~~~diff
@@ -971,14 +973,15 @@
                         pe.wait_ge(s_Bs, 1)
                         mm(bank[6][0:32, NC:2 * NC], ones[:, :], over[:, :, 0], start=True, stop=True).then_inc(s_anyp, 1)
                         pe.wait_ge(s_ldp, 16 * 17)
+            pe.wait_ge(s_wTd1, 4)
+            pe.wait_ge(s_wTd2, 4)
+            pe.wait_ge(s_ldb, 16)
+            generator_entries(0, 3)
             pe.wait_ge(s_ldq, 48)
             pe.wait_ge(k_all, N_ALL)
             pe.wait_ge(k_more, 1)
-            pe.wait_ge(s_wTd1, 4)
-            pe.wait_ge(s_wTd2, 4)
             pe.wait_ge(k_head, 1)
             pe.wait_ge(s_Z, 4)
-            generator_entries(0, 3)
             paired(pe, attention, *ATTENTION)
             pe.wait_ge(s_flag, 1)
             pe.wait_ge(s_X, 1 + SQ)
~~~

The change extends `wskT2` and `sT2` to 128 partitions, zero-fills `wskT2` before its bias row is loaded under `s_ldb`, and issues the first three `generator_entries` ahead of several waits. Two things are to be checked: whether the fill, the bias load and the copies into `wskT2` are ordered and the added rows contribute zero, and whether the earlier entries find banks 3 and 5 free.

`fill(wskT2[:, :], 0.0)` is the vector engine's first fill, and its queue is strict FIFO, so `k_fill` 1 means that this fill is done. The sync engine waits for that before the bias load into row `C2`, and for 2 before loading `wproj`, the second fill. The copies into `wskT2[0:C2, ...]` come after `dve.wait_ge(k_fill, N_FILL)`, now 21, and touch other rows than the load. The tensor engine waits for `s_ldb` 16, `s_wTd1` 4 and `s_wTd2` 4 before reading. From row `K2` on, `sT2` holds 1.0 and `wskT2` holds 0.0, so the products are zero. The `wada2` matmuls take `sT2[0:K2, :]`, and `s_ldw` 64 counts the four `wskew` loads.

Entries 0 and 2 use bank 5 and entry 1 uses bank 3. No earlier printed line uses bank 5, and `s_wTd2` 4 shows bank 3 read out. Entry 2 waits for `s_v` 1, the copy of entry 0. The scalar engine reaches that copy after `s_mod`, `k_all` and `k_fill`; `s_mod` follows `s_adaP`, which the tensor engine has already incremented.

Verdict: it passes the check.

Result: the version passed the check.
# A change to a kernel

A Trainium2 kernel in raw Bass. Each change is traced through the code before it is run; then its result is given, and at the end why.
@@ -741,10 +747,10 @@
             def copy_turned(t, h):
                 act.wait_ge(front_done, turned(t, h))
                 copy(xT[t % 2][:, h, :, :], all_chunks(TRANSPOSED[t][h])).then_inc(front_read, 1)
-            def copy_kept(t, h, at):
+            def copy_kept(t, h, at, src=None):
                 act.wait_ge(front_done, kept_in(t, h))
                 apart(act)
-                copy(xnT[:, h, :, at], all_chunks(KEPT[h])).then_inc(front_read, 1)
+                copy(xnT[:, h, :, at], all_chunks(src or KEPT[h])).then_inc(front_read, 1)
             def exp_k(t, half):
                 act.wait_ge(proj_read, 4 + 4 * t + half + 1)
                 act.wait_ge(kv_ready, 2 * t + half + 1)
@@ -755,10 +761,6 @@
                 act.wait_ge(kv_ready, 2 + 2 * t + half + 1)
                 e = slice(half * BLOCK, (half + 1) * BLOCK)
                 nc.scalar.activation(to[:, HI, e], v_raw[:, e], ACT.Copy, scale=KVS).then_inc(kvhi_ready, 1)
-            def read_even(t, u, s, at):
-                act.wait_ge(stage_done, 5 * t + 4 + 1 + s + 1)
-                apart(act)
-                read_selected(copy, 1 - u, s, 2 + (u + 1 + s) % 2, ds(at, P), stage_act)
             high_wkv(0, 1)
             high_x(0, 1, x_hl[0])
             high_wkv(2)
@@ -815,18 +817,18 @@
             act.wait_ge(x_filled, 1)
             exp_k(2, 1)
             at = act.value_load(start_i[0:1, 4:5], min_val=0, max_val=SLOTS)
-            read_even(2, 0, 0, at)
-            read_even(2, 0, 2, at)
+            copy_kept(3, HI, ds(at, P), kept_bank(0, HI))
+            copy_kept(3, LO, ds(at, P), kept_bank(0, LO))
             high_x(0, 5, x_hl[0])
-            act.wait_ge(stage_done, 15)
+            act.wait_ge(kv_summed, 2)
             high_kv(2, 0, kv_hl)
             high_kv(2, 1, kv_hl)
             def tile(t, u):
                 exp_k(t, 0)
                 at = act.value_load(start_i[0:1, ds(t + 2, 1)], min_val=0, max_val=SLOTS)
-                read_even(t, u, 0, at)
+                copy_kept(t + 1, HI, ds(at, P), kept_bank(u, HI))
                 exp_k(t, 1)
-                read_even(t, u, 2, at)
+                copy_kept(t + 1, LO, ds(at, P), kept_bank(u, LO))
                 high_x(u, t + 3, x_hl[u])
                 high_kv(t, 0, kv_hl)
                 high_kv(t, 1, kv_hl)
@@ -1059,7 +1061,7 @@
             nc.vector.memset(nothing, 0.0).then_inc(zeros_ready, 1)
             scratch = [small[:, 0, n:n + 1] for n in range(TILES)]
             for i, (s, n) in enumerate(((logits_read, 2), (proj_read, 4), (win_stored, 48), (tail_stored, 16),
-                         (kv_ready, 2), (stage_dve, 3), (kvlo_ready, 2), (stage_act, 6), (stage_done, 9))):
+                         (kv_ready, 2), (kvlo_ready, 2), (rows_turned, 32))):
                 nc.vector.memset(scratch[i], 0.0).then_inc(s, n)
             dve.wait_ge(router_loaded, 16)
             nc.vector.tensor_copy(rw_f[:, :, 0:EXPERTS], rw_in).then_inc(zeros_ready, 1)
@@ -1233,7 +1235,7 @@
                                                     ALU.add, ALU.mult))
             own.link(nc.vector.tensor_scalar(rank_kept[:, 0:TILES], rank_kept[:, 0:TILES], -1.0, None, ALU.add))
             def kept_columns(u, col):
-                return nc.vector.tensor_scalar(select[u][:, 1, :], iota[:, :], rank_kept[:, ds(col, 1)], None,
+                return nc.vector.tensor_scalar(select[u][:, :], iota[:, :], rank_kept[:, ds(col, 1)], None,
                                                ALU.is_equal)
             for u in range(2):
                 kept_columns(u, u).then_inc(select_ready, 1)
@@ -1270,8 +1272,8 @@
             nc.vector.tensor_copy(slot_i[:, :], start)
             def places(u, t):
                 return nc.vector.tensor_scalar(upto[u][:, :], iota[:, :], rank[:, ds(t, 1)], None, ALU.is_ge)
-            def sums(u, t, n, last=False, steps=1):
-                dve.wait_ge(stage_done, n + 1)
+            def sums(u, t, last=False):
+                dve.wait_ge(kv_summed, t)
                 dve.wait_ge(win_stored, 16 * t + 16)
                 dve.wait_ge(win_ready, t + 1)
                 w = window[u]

■ PROBLEM REQUIREMENTS ■
Only the lines from the beginning of the entries through the line bearing "Verdict: it passes the check." should be returned, each exactly as written.

■ WRITTEN ANSWER ■
~~~diff
@@ -971,14 +973,15 @@
                         pe.wait_ge(s_Bs, 1)
                         mm(bank[6][0:32, NC:2 * NC], ones[:, :], over[:, :, 0], start=True, stop=True).then_inc(s_anyp, 1)
                         pe.wait_ge(s_ldp, 16 * 17)
+            pe.wait_ge(s_wTd1, 4)
+            pe.wait_ge(s_wTd2, 4)
+            pe.wait_ge(s_ldb, 16)
+            generator_entries(0, 3)
             pe.wait_ge(s_ldq, 48)
             pe.wait_ge(k_all, N_ALL)
             pe.wait_ge(k_more, 1)
-            pe.wait_ge(s_wTd1, 4)
-            pe.wait_ge(s_wTd2, 4)
             pe.wait_ge(k_head, 1)
             pe.wait_ge(s_Z, 4)
-            generator_entries(0, 3)
             paired(pe, attention, *ATTENTION)
             pe.wait_ge(s_flag, 1)
             pe.wait_ge(s_X, 1 + SQ)
~~~

The change extends `wskT2` and `sT2` to 128 partitions, zero-fills `wskT2` before its bias row is loaded under `s_ldb`, and issues the first three `generator_entries` ahead of several waits. Two things are to be checked: whether the fill, the bias load and the copies into `wskT2` are ordered and the added rows contribute zero, and whether the earlier entries find banks 3 and 5 free.

`fill(wskT2[:, :], 0.0)` is the vector engine's first fill, and its queue is strict FIFO, so `k_fill` 1 means that this fill is done. The sync engine waits for that before the bias load into row `C2`, and for 2 before loading `wproj`, the second fill. The copies into `wskT2[0:C2, ...]` come after `dve.wait_ge(k_fill, N_FILL)`, now 21, and touch other rows than the load. The tensor engine waits for `s_ldb` 16, `s_wTd1` 4 and `s_wTd2` 4 before reading. From row `K2` on, `sT2` holds 1.0 and `wskT2` holds 0.0, so the products are zero. The `wada2` matmuls take `sT2[0:K2, :]`, and `s_ldw` 64 counts the four `wskew` loads.

Entries 0 and 2 use bank 5 and entry 1 uses bank 3. No earlier printed line uses bank 5, and `s_wTd2` 4 shows bank 3 read out. Entry 2 waits for `s_v` 1, the copy of entry 0. The scalar engine reaches that copy after `s_mod`, `k_all` and `k_fill`; `s_mod` follows `s_adaP`, which the tensor engine has already incremented.

Verdict: it passes the check.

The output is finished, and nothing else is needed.